Excerpted from: Benjamin Fleury-Steiner, Lionel R. Smith, Tanya N. Whittle, and Michael Burtis, From the Battlefield to the War on Drugs: Lessons from the Lives of Marginalized African American Military Veterans, 6 Albany Government Law Review 464 (2013) (129 Footnotes) (Full Document)
This article examines how the drug war impacts the lives of a rarely studied population: African American military veterans. The article draws on select narratives from respondents' detailed life histories documented at length in a recent book by the first author. The richness of these detailed life history interviews allows for further exploration of matters relevant to this symposium's focus on America's ongoing drug war. Veterans' narratives provide a unique view of the drug war in the context of concentrated urban poverty in marginalized communities of color. In this way, our objective is to provide an expanded and novel critique of longstanding drug war politics of “us and them”--a taken-for-granted narrative of “white denial and black blame” that has long been used to rationalize harsh punitive drug laws that have driven unprecedented numbers of poor African Americans into the bondage of mass incarceration. Indeed, as of 2010, “[m]ore young (20 to 34-year-old) African American men without a high school diploma or GED are currently behind bars (37 percent) than employed (26 percent).” It is important, however, to investigate multiple perspectives from the African American community. To this end, we attend to the experiences of unemployed, impoverished African American male military veterans.

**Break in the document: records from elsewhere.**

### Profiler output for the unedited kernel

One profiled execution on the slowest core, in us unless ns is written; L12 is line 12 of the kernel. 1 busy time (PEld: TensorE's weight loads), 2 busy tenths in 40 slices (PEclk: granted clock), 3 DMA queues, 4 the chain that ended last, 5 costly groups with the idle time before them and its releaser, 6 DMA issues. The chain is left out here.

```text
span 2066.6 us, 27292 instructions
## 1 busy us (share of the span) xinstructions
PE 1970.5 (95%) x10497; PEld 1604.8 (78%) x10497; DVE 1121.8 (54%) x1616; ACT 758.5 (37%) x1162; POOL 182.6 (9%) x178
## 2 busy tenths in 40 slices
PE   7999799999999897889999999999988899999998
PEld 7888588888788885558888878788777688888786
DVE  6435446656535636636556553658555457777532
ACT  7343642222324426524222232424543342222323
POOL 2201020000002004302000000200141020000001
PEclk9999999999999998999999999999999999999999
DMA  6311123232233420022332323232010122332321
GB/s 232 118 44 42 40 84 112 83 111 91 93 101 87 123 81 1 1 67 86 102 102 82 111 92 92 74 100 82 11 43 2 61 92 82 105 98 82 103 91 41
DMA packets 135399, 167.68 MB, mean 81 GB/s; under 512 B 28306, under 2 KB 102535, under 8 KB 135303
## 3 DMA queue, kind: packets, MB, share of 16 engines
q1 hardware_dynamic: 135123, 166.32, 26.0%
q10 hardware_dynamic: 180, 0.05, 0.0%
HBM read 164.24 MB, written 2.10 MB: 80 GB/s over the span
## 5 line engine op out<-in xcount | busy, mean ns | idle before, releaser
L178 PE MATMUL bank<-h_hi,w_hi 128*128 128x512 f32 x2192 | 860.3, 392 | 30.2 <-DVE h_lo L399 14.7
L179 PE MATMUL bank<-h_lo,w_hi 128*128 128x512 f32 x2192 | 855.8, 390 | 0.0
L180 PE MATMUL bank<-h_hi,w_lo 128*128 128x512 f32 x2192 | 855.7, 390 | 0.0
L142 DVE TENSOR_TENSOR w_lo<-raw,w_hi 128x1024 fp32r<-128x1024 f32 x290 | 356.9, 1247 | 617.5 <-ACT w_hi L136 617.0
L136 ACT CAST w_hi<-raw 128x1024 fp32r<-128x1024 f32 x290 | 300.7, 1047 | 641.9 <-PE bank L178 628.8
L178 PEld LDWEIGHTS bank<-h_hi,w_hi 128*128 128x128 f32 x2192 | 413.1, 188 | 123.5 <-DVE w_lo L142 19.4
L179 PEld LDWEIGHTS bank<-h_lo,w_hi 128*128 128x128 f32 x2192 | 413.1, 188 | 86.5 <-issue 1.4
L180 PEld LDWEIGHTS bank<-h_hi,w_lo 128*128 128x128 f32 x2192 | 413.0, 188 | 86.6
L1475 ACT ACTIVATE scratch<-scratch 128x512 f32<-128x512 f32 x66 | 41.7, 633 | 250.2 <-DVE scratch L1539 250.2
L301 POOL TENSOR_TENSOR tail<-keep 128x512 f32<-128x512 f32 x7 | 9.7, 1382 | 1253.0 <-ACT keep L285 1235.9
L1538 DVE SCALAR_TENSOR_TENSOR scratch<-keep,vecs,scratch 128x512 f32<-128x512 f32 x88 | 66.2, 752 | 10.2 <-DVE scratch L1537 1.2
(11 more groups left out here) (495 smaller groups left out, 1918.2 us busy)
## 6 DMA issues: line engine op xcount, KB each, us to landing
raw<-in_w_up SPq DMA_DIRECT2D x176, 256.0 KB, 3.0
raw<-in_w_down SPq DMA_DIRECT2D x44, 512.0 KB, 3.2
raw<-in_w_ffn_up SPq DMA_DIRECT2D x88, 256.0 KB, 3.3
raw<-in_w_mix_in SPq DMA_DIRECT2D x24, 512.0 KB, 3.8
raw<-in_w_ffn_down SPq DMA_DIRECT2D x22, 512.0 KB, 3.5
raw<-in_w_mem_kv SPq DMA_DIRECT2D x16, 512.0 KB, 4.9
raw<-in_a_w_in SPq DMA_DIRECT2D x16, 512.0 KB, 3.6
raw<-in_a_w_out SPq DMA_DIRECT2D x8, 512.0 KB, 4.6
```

Considering that the Vietnam era's focus on “dangerous, addicted veterans” played a major role in the Nixon administration's unprecedented “war on drugs,” makes the stories of black veterans from this era, and subsequent ones, all the more compelling. Indeed, Michelle Alexander's highly acclaimed recent book presents one such story of Drake, an African American Vietnam veteran disenfranchised for a low-level drug offense. Beyond the stories of individual veterans, however, it is important to remember that the Vietnam era perpetuated draconian policies that laid the foundation of America's modern war on drugs. The martial metaphor of drug “warfare” for the first time legitimized the United States' widespread use of military forces engaged in international anti-drug war efforts.

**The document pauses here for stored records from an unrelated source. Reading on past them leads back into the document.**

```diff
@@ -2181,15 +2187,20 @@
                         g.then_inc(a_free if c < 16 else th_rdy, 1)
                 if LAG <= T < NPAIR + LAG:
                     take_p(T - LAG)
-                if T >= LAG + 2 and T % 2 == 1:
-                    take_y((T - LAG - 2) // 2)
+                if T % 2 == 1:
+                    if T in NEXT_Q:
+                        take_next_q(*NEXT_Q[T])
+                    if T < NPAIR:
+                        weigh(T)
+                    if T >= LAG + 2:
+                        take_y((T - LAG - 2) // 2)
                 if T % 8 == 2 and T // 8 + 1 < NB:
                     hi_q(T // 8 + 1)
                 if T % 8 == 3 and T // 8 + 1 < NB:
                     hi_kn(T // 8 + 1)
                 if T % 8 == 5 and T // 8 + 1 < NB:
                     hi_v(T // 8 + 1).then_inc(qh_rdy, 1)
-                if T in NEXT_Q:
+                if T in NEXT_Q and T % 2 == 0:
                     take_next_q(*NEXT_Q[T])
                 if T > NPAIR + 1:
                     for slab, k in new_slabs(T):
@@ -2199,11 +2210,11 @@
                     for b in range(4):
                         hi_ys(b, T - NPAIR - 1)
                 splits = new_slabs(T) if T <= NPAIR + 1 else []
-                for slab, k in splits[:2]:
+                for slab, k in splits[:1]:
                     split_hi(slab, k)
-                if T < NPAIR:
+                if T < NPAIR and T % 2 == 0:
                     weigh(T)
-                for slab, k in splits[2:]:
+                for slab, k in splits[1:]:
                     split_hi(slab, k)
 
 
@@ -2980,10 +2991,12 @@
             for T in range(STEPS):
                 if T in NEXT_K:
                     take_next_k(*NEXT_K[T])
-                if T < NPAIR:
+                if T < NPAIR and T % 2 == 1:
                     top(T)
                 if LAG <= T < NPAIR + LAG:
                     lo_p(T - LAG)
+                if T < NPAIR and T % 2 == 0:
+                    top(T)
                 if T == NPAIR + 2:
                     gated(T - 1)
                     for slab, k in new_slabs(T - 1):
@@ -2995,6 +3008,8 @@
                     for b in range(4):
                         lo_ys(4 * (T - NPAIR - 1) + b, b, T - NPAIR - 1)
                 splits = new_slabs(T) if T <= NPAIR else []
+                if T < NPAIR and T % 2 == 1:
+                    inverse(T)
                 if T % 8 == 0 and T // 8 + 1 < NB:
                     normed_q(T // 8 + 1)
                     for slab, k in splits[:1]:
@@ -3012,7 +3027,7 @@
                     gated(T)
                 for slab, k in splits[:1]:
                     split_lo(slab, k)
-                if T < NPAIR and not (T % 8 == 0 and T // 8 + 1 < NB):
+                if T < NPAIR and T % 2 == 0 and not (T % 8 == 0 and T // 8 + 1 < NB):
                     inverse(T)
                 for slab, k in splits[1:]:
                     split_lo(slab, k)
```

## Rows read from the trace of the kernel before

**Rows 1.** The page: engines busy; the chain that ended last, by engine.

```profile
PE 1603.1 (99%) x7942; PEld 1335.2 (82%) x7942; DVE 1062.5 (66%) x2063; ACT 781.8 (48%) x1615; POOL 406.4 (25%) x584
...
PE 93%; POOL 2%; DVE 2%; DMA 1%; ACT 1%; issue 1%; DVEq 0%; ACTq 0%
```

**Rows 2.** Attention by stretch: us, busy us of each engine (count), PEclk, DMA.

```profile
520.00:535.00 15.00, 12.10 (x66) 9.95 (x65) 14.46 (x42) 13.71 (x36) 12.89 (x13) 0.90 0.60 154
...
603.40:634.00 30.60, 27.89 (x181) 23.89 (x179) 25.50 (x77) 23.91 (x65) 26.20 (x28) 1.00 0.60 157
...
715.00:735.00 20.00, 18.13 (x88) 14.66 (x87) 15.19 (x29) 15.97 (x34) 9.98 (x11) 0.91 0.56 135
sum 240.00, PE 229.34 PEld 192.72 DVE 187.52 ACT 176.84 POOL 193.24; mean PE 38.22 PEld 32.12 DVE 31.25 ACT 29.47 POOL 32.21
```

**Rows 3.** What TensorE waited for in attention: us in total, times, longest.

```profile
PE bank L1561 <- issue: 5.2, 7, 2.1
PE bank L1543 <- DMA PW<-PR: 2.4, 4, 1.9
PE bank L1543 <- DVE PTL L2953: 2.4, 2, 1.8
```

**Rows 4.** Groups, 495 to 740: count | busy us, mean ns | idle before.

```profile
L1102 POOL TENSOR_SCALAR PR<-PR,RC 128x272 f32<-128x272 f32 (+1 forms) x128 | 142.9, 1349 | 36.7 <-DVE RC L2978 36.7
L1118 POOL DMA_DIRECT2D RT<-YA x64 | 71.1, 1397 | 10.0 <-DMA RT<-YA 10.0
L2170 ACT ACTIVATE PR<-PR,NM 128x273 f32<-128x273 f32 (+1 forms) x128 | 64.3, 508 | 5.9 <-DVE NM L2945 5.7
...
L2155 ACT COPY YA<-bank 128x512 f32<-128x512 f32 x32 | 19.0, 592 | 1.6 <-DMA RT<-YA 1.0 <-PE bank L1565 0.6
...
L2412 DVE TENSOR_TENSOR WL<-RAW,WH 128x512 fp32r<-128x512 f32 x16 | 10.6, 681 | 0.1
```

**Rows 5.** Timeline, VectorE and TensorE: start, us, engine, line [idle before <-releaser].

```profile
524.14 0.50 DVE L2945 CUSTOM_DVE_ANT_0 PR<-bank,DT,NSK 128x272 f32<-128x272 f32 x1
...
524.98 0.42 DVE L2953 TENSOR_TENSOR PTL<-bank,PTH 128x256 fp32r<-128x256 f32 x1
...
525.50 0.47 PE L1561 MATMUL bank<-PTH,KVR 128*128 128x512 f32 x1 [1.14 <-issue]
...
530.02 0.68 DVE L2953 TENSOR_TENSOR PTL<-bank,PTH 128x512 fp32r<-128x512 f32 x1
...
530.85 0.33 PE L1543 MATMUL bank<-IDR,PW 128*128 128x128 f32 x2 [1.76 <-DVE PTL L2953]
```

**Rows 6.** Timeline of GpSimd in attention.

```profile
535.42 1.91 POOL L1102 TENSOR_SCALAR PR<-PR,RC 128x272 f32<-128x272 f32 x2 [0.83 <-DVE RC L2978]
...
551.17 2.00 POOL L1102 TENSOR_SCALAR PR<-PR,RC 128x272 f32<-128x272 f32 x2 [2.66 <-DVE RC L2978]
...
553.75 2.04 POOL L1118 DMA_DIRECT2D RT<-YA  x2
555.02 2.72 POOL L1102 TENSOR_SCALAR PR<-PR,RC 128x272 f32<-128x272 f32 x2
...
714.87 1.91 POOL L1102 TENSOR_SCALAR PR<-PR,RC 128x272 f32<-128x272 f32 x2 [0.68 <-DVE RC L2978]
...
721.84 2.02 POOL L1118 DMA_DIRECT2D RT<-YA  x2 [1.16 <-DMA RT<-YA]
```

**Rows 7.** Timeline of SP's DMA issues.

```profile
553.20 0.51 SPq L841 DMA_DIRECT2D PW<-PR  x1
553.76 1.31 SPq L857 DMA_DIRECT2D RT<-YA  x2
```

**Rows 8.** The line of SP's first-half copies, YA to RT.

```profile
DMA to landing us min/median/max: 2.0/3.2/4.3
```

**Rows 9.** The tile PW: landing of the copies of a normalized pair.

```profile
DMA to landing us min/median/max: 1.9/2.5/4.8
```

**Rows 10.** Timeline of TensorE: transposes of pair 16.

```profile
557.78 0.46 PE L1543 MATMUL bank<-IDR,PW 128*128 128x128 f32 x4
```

We pay particular attention to recent historical research that persuasively makes the case that Vietnam had a long and lasting impact on how the drug war is fought today. Taking this important background as a jumping-off point, we present selections from interviews with marginalized African Americans veterans from the Vietnam and more recent wars (Parts III-IV). We argue that veterans' stories provide an important lens for viewing the gross failings of punitive policies predicated on a distorted, and ultimately unforgiving view of impoverished African Americans in general, and impoverished African American veterans in particular. In conclusion, we reflect on the rise of recent alternatives to the punitive approach, especially the creation of veterans courts.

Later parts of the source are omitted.